- [Dataset records]
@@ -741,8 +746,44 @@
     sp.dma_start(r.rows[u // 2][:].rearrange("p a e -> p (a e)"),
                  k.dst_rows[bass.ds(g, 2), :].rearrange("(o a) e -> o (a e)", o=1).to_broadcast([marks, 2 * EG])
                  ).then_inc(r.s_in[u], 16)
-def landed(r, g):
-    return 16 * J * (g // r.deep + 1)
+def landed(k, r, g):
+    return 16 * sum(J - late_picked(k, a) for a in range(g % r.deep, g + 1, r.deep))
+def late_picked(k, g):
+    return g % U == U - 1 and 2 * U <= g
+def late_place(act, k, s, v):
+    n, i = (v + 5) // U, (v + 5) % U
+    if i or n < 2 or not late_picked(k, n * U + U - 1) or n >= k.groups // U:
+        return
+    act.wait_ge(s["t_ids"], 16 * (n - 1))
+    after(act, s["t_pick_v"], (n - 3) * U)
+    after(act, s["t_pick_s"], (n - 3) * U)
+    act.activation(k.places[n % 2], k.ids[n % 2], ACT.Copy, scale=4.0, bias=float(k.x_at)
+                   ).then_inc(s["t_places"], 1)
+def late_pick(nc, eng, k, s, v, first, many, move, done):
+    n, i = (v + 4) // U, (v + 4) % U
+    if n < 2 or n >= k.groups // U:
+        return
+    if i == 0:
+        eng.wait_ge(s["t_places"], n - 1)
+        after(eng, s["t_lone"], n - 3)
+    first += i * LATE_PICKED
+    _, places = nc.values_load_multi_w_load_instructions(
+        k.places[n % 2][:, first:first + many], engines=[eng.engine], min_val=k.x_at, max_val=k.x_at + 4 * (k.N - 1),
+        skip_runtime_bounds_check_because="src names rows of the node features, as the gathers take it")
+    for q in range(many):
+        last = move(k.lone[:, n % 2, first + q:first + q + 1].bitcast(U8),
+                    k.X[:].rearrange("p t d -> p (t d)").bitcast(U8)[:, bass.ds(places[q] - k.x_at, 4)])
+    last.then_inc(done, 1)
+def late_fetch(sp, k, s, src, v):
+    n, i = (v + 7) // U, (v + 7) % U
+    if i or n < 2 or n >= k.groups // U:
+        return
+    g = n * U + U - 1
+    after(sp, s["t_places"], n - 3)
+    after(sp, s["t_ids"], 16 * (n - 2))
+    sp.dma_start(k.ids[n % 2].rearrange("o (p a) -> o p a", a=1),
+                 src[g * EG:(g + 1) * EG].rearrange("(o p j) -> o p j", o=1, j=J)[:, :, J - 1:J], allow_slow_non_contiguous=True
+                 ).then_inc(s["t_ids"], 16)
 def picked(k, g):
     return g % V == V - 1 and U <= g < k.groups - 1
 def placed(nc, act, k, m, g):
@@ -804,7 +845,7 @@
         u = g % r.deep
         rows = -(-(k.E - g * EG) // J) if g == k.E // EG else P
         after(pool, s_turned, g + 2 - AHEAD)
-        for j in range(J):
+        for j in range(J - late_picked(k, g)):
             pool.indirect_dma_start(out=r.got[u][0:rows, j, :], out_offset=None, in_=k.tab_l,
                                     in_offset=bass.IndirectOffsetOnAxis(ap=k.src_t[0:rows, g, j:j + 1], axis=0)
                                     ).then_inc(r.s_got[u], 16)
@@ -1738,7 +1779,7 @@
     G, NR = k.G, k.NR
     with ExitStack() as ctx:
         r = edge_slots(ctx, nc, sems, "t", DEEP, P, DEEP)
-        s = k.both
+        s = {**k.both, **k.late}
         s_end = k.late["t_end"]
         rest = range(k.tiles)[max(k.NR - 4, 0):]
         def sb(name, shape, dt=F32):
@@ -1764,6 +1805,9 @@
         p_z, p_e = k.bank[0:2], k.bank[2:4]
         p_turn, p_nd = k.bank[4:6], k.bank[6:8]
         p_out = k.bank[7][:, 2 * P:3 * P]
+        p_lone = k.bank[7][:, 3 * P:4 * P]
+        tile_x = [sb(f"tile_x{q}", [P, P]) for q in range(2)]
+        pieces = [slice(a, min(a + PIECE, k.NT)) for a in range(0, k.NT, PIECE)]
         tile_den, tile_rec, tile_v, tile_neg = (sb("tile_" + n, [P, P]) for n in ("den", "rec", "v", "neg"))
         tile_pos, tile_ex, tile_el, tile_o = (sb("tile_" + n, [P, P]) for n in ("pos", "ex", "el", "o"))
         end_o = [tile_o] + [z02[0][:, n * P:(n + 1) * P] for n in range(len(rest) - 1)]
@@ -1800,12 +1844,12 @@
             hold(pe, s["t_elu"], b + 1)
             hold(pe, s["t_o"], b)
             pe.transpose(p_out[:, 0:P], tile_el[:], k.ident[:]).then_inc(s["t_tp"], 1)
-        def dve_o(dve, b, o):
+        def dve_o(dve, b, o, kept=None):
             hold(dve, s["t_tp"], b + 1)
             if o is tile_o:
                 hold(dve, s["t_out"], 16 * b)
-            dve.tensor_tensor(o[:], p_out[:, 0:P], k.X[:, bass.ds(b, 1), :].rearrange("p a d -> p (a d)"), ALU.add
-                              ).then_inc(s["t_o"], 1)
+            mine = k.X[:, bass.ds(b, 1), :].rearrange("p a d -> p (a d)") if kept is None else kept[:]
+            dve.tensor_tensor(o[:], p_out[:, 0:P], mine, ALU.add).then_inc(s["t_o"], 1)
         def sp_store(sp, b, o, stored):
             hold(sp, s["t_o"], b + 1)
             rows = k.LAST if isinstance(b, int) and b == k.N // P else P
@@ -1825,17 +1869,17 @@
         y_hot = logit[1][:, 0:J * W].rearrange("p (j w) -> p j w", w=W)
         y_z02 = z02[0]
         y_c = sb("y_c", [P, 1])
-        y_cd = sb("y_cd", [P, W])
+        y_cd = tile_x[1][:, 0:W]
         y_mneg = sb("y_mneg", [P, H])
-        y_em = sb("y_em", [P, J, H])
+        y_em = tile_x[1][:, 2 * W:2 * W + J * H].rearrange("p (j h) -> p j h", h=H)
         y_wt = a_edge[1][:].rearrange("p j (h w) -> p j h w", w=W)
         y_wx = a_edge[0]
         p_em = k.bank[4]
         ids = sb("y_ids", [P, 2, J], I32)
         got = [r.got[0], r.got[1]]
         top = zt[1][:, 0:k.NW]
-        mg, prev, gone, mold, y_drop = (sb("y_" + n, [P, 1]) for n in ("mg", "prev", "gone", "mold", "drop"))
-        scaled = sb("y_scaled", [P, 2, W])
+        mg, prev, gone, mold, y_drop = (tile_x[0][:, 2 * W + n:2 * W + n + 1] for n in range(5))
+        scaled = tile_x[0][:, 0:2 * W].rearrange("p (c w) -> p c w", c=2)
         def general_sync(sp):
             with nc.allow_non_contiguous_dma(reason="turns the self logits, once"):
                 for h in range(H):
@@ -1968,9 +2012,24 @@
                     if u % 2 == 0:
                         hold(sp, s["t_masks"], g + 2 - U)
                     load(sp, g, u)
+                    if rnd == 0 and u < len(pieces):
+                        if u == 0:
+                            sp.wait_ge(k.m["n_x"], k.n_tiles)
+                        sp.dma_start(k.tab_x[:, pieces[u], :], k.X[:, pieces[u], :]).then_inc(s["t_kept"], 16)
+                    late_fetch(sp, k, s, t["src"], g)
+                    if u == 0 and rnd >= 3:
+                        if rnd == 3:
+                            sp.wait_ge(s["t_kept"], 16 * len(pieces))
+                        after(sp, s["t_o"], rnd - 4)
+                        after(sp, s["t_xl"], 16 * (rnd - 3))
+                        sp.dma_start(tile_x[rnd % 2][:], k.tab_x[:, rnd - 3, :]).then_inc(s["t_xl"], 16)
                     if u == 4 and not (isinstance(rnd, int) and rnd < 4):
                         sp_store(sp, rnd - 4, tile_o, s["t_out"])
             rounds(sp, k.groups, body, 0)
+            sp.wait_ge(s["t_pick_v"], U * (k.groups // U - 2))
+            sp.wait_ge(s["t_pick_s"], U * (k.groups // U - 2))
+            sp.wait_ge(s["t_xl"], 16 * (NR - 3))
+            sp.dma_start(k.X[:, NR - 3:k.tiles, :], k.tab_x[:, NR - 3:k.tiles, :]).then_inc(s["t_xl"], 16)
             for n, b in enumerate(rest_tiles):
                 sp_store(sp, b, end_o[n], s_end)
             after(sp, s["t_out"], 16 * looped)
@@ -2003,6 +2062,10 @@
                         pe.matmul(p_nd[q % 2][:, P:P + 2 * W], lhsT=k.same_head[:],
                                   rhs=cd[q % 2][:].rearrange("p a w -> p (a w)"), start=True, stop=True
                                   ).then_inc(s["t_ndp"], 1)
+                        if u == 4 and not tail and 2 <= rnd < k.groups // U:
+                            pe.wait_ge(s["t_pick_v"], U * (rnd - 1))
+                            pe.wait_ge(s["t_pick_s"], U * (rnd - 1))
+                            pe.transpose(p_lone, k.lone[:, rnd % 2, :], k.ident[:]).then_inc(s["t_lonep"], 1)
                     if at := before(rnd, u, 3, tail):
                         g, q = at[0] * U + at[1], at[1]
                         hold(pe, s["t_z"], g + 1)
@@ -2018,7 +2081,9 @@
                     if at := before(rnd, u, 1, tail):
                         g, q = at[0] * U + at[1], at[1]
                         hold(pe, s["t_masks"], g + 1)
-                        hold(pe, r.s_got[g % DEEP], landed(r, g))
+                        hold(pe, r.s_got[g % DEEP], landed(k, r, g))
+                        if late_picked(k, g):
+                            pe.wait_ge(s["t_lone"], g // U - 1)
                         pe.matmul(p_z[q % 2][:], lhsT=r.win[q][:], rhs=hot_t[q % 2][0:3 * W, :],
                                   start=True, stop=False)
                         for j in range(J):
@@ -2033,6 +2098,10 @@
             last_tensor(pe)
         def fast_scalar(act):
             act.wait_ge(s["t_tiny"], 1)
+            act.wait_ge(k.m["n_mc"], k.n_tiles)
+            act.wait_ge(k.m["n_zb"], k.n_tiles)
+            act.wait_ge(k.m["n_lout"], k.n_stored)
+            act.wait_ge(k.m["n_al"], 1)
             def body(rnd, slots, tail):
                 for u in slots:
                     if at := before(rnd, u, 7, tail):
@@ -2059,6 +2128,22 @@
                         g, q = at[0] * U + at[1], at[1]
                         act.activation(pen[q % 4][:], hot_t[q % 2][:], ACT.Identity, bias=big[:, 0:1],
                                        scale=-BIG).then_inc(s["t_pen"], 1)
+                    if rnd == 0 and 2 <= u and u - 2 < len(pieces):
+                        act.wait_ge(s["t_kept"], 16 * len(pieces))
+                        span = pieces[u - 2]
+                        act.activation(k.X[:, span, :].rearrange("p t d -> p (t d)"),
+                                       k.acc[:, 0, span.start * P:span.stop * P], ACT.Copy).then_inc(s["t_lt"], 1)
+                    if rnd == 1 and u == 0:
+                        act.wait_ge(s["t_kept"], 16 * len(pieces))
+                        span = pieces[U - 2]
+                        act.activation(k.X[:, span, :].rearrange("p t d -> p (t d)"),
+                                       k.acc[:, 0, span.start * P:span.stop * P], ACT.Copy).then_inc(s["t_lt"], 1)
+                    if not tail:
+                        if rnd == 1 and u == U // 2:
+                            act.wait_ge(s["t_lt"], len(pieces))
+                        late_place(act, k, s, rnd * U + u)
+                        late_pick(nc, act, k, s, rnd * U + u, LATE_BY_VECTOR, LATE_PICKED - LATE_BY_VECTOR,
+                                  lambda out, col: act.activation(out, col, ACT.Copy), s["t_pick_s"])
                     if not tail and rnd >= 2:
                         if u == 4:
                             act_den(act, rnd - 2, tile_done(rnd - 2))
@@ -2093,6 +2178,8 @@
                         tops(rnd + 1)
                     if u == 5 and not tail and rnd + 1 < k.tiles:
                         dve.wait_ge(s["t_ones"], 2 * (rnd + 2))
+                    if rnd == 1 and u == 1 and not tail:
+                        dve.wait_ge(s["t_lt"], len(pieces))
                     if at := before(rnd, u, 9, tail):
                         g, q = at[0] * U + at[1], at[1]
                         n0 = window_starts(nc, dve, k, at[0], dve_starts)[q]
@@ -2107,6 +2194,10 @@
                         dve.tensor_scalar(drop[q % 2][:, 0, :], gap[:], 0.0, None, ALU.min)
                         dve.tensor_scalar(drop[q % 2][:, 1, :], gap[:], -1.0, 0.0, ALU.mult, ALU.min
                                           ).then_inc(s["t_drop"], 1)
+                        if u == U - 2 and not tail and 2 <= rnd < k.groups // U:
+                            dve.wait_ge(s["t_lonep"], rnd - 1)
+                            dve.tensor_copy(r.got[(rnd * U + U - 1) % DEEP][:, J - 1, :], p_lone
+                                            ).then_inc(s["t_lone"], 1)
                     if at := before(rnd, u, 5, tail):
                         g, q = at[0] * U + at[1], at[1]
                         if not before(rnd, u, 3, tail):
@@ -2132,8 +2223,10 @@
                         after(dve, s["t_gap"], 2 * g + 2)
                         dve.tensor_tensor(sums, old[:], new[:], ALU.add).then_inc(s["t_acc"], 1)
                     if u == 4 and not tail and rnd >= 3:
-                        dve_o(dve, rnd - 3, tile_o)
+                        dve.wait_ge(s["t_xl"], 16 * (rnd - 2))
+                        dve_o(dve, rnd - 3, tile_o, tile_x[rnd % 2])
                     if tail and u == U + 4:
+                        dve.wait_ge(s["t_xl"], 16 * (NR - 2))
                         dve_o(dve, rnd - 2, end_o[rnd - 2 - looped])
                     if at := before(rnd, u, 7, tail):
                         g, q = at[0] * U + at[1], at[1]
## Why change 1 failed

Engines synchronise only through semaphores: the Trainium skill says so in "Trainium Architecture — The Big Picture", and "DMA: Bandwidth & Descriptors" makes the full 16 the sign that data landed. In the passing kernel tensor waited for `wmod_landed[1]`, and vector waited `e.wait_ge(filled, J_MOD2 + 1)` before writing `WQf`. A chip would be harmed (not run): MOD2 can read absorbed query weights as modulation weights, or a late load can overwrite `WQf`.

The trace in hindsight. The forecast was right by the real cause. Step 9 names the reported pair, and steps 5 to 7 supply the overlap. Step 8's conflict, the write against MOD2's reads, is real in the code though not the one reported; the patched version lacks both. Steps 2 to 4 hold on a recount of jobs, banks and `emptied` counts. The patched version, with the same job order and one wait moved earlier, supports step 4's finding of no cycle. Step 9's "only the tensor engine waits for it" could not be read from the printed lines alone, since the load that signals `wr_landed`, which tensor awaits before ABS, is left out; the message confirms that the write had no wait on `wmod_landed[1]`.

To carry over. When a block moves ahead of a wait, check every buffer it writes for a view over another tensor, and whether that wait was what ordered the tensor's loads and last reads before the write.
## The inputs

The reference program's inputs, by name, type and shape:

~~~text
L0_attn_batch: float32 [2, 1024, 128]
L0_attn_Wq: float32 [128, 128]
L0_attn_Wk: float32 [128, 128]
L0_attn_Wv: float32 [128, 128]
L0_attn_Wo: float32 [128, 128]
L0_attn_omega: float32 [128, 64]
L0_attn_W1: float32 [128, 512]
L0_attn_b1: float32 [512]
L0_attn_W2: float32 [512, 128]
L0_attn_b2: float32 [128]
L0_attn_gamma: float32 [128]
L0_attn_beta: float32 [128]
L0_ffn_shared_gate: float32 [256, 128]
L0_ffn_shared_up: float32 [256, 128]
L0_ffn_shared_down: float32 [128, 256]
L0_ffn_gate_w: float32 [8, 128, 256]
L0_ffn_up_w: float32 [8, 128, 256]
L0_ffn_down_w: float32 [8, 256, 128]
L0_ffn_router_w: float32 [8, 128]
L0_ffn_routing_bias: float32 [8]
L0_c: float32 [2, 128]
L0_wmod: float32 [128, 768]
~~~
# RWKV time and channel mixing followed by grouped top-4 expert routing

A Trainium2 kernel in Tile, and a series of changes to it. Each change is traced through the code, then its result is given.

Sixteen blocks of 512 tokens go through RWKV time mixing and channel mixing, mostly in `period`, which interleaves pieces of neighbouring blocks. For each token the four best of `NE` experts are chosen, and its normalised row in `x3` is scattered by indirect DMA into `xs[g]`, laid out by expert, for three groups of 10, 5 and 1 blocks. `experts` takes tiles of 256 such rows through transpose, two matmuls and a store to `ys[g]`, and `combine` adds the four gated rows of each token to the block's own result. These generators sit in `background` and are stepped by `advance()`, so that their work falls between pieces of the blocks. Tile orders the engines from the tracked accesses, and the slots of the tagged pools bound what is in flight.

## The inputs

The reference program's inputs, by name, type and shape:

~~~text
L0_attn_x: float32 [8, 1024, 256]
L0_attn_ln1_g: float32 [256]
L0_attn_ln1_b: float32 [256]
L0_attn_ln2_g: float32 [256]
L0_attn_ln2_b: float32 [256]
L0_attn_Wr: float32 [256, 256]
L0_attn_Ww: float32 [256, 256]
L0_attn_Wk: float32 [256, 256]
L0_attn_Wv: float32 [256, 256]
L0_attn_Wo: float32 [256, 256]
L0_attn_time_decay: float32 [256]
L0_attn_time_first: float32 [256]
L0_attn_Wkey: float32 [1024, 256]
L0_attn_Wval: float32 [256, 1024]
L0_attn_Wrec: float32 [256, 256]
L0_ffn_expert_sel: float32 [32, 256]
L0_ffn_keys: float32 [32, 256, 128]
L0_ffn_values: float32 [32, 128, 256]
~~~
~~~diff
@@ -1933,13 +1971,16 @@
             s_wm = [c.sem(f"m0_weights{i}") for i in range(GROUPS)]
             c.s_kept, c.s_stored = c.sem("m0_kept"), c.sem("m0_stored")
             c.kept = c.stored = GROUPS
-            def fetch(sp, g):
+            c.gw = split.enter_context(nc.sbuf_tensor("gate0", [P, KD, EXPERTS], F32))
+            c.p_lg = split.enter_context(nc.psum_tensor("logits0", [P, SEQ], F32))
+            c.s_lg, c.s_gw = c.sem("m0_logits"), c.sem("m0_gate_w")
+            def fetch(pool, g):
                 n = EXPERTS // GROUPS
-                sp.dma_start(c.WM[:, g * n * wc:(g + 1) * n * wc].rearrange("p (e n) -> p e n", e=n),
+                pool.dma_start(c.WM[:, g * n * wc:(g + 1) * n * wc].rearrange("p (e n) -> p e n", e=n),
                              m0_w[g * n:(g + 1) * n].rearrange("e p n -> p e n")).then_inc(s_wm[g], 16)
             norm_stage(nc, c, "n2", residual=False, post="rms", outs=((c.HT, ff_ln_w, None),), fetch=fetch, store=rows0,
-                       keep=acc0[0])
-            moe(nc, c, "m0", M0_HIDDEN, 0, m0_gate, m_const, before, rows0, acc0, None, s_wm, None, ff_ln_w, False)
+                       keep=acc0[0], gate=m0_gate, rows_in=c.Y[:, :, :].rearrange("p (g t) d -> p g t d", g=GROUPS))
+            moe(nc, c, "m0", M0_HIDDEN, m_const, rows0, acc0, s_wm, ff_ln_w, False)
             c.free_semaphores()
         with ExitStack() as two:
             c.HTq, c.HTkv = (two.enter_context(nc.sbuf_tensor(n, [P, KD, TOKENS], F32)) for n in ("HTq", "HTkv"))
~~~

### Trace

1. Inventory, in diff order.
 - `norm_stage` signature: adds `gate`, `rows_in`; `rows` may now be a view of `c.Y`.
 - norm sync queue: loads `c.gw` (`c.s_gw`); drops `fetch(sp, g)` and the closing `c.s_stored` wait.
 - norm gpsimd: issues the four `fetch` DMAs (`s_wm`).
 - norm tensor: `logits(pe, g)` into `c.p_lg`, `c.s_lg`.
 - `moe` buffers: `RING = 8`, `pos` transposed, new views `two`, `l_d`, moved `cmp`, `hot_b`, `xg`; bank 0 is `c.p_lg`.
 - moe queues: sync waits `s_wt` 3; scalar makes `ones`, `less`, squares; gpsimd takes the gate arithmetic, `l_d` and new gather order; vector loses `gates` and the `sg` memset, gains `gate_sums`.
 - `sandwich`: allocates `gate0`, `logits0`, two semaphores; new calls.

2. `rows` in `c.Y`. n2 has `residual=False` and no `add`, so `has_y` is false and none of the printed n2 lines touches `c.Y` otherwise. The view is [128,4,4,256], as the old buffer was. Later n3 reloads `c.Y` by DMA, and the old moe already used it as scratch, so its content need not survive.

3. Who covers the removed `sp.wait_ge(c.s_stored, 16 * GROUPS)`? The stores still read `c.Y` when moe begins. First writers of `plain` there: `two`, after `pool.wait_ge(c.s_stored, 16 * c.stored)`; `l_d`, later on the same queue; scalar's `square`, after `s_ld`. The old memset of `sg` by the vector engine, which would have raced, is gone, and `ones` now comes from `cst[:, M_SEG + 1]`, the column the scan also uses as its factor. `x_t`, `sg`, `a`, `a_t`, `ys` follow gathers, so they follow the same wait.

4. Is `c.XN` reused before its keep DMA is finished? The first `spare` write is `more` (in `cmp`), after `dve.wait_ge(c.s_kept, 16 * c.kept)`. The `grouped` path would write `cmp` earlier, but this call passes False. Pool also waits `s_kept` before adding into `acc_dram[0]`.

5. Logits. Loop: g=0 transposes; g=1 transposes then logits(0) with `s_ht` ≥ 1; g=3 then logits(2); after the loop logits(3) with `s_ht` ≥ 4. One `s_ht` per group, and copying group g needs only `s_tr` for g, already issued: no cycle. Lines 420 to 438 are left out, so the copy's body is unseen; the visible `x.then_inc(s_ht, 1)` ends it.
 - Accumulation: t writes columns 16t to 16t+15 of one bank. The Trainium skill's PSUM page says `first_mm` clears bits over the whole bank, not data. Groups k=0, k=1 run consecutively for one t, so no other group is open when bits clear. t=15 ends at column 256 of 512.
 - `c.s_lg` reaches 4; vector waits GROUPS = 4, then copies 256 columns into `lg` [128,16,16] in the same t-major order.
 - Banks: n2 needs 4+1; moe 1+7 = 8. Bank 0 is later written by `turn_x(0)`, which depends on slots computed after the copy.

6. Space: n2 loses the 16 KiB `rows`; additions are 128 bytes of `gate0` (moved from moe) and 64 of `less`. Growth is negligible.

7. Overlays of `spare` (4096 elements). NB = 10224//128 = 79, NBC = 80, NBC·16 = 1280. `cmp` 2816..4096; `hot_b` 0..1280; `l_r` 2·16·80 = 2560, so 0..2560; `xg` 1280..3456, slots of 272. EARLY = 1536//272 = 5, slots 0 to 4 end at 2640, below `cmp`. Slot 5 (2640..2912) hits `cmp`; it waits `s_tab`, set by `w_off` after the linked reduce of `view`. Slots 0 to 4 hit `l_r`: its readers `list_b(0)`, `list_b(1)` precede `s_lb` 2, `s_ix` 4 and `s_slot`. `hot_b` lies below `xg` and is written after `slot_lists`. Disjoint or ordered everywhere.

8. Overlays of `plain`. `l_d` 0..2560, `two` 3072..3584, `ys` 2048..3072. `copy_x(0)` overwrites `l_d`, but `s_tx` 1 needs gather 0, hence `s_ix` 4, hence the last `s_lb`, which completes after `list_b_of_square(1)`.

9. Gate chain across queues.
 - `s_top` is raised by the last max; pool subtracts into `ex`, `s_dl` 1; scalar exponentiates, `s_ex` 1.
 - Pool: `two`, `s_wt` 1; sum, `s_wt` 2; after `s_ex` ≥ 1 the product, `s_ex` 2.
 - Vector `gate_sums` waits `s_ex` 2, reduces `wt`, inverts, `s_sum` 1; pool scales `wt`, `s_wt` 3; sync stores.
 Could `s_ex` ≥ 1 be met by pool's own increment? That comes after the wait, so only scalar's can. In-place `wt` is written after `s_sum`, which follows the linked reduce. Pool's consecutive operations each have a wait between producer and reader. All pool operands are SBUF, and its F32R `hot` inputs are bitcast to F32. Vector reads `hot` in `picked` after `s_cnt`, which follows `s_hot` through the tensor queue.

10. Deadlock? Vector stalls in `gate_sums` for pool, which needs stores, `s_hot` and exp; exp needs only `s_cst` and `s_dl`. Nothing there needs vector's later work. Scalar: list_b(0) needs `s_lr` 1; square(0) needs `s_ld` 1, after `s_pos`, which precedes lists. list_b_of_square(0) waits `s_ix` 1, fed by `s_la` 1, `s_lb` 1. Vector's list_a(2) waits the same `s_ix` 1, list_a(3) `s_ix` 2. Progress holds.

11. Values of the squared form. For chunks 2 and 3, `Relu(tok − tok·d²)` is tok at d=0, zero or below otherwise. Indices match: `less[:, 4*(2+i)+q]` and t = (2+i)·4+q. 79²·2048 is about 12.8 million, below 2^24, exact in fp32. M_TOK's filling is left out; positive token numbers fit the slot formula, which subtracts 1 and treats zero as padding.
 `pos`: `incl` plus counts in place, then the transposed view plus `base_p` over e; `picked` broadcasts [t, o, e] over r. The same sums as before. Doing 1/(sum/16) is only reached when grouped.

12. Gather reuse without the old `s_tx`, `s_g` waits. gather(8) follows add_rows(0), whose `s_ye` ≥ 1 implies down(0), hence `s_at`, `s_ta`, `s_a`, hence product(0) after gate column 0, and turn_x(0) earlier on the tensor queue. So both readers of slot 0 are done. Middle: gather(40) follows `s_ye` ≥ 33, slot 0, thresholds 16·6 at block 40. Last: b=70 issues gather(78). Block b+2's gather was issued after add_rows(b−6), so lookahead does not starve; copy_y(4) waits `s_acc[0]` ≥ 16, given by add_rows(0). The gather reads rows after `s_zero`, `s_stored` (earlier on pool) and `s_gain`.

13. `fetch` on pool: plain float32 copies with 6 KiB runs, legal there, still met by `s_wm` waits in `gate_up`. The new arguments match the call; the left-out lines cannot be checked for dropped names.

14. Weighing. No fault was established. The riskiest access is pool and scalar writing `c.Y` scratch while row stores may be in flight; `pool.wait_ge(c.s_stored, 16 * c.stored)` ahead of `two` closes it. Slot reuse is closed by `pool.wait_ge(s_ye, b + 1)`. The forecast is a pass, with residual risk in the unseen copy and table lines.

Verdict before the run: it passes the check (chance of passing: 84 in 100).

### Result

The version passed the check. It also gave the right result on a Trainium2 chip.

- [Brief] Of the lines above, output exactly those from the line bearing "9. Gate chain across queues." through the line bearing "10. Deadlock? Vector", inclusive.

- [Solution for this task]
9. Gate chain across queues.
 - `s_top` is raised by the last max; pool subtracts into `ex`, `s_dl` 1; scalar exponentiates, `s_ex` 1.
 - Pool: `two`, `s_wt` 1; sum, `s_wt` 2; after `s_ex` ≥ 1 the product, `s_ex` 2.
 - Vector `gate_sums` waits `s_ex` 2, reduces `wt`, inverts, `s_sum` 1; pool scales `wt`, `s_wt` 3; sync stores.
 Could `s_ex` ≥ 1 be met by pool's own increment? That comes after the wait, so only scalar's can. In-place `wt` is written after `s_sum`, which follows the linked reduce. Pool's consecutive operations each have a wait between producer and reader. All pool operands are SBUF, and its F32R `hot` inputs are bitcast to F32. Vector reads `hot` in `picked` after `s_cnt`, which follows `s_hot` through the tensor queue.

10. Deadlock? Vector stalls in `gate_sums` for pool, which needs stores, `s_hot` and exp; exp needs only `s_cst` and `s_dl`. Nothing there needs vector's later work. Scalar: list_b(0) needs `s_lr` 1; square(0) needs `s_ld` 1, after `s_pos`, which precedes lists. list_b_of_square(0) waits `s_ix` 1, fed by `s_la` 1, `s_lb` 1. Vector's list_a(2) waits the same `s_ix` 1, list_a(3) `s_ix` 2. Progress holds.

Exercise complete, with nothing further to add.